**DATASET ENTRIES:**
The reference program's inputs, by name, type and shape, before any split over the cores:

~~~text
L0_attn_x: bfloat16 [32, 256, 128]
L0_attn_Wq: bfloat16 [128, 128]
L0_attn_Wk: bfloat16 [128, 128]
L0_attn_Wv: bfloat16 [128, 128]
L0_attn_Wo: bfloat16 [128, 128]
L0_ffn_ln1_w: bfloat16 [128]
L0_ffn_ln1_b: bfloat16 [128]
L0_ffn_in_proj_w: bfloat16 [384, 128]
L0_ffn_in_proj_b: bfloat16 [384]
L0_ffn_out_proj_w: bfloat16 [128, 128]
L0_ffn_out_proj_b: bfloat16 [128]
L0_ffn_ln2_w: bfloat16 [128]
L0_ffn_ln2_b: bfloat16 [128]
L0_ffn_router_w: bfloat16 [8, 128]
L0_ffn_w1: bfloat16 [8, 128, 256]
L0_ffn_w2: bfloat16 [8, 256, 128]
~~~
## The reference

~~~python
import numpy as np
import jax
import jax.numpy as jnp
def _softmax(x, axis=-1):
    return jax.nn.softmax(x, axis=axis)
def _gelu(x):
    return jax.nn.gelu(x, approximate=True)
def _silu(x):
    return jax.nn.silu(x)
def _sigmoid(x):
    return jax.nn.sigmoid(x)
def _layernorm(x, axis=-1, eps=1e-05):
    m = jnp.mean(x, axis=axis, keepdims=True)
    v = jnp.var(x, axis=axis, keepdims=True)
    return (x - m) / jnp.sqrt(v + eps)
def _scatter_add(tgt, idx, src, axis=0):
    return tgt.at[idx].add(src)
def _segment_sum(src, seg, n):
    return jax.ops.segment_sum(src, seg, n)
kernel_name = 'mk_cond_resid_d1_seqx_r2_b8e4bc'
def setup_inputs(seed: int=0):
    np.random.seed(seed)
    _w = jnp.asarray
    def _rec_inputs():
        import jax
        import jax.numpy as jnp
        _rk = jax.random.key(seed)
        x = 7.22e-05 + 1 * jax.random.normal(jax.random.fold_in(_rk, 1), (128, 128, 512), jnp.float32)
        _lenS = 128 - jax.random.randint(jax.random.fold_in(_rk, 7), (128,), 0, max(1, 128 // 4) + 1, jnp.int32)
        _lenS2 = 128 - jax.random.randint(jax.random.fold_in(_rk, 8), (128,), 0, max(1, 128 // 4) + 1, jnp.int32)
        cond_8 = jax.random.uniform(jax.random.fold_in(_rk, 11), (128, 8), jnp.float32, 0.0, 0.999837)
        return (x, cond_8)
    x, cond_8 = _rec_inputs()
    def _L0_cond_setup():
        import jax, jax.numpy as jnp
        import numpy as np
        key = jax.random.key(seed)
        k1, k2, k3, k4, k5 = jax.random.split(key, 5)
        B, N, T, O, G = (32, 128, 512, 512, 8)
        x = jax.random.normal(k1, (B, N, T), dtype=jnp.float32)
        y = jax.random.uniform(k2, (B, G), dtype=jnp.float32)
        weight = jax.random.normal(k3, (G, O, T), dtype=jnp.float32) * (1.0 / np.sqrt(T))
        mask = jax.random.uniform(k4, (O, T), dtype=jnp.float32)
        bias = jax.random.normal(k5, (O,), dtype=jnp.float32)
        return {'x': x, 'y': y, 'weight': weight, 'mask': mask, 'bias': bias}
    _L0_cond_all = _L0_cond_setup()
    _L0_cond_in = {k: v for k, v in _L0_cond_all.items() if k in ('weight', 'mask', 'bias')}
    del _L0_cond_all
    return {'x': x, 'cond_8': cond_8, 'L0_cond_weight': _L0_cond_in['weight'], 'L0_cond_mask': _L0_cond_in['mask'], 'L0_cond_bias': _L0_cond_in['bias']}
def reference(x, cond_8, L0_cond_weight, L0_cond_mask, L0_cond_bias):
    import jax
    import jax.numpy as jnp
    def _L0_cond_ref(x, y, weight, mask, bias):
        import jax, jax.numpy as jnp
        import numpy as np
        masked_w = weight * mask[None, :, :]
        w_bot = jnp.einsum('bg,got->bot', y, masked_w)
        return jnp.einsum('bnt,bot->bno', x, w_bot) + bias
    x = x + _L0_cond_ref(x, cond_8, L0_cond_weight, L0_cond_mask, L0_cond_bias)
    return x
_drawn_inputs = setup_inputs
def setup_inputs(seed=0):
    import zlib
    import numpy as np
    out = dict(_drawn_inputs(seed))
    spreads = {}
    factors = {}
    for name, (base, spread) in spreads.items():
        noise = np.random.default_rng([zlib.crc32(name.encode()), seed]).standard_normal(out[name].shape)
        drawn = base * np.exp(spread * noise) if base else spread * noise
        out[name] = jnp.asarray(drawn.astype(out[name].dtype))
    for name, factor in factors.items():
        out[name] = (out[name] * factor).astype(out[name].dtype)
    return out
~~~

**WORK TO COMPLETE:** Copy every line of the records above exactly.

**WRITTEN RESPONSE:**
The reference program's inputs, by name, type and shape, before any split over the cores:

~~~text
L0_attn_x: bfloat16 [32, 256, 128]
L0_attn_Wq: bfloat16 [128, 128]
L0_attn_Wk: bfloat16 [128, 128]
L0_attn_Wv: bfloat16 [128, 128]
L0_attn_Wo: bfloat16 [128, 128]
L0_ffn_ln1_w: bfloat16 [128]
L0_ffn_ln1_b: bfloat16 [128]
L0_ffn_in_proj_w: bfloat16 [384, 128]
L0_ffn_in_proj_b: bfloat16 [384]
L0_ffn_out_proj_w: bfloat16 [128, 128]
L0_ffn_out_proj_b: bfloat16 [128]
L0_ffn_ln2_w: bfloat16 [128]
L0_ffn_ln2_b: bfloat16 [128]
L0_ffn_router_w: bfloat16 [8, 128]
L0_ffn_w1: bfloat16 [8, 128, 256]
L0_ffn_w2: bfloat16 [8, 256, 128]
~~~
## The reference

~~~python
import numpy as np
import jax
import jax.numpy as jnp
def _softmax(x, axis=-1):
    return jax.nn.softmax(x, axis=axis)
def _gelu(x):
    return jax.nn.gelu(x, approximate=True)
def _silu(x):
    return jax.nn.silu(x)
def _sigmoid(x):
    return jax.nn.sigmoid(x)
def _layernorm(x, axis=-1, eps=1e-05):
    m = jnp.mean(x, axis=axis, keepdims=True)
    v = jnp.var(x, axis=axis, keepdims=True)
    return (x - m) / jnp.sqrt(v + eps)
def _scatter_add(tgt, idx, src, axis=0):
    return tgt.at[idx].add(src)
def _segment_sum(src, seg, n):
    return jax.ops.segment_sum(src, seg, n)
kernel_name = 'mk_cond_resid_d1_seqx_r2_b8e4bc'
def setup_inputs(seed: int=0):
    np.random.seed(seed)
    _w = jnp.asarray
    def _rec_inputs():
        import jax
        import jax.numpy as jnp
        _rk = jax.random.key(seed)
        x = 7.22e-05 + 1 * jax.random.normal(jax.random.fold_in(_rk, 1), (128, 128, 512), jnp.float32)
        _lenS = 128 - jax.random.randint(jax.random.fold_in(_rk, 7), (128,), 0, max(1, 128 // 4) + 1, jnp.int32)
        _lenS2 = 128 - jax.random.randint(jax.random.fold_in(_rk, 8), (128,), 0, max(1, 128 // 4) + 1, jnp.int32)
        cond_8 = jax.random.uniform(jax.random.fold_in(_rk, 11), (128, 8), jnp.float32, 0.0, 0.999837)
        return (x, cond_8)
    x, cond_8 = _rec_inputs()
    def _L0_cond_setup():
        import jax, jax.numpy as jnp
        import numpy as np
        key = jax.random.key(seed)
        k1, k2, k3, k4, k5 = jax.random.split(key, 5)
        B, N, T, O, G = (32, 128, 512, 512, 8)
        x = jax.random.normal(k1, (B, N, T), dtype=jnp.float32)
        y = jax.random.uniform(k2, (B, G), dtype=jnp.float32)
        weight = jax.random.normal(k3, (G, O, T), dtype=jnp.float32) * (1.0 / np.sqrt(T))
        mask = jax.random.uniform(k4, (O, T), dtype=jnp.float32)
        bias = jax.random.normal(k5, (O,), dtype=jnp.float32)
        return {'x': x, 'y': y, 'weight': weight, 'mask': mask, 'bias': bias}
    _L0_cond_all = _L0_cond_setup()
    _L0_cond_in = {k: v for k, v in _L0_cond_all.items() if k in ('weight', 'mask', 'bias')}
    del _L0_cond_all
    return {'x': x, 'cond_8': cond_8, 'L0_cond_weight': _L0_cond_in['weight'], 'L0_cond_mask': _L0_cond_in['mask'], 'L0_cond_bias': _L0_cond_in['bias']}
def reference(x, cond_8, L0_cond_weight, L0_cond_mask, L0_cond_bias):
    import jax
    import jax.numpy as jnp
    def _L0_cond_ref(x, y, weight, mask, bias):
        import jax, jax.numpy as jnp
        import numpy as np
        masked_w = weight * mask[None, :, :]
        w_bot = jnp.einsum('bg,got->bot', y, masked_w)
        return jnp.einsum('bnt,bot->bno', x, w_bot) + bias
    x = x + _L0_cond_ref(x, cond_8, L0_cond_weight, L0_cond_mask, L0_cond_bias)
    return x
_drawn_inputs = setup_inputs
def setup_inputs(seed=0):
    import zlib
    import numpy as np
    out = dict(_drawn_inputs(seed))
    spreads = {}
    factors = {}
    for name, (base, spread) in spreads.items():
        noise = np.random.default_rng([zlib.crc32(name.encode()), seed]).standard_normal(out[name].shape)
        drawn = base * np.exp(spread * noise) if base else spread * noise
        out[name] = jnp.asarray(drawn.astype(out[name].dtype))
    for name, factor in factors.items():
        out[name] = (out[name] * factor).astype(out[name].dtype)
    return out
~~~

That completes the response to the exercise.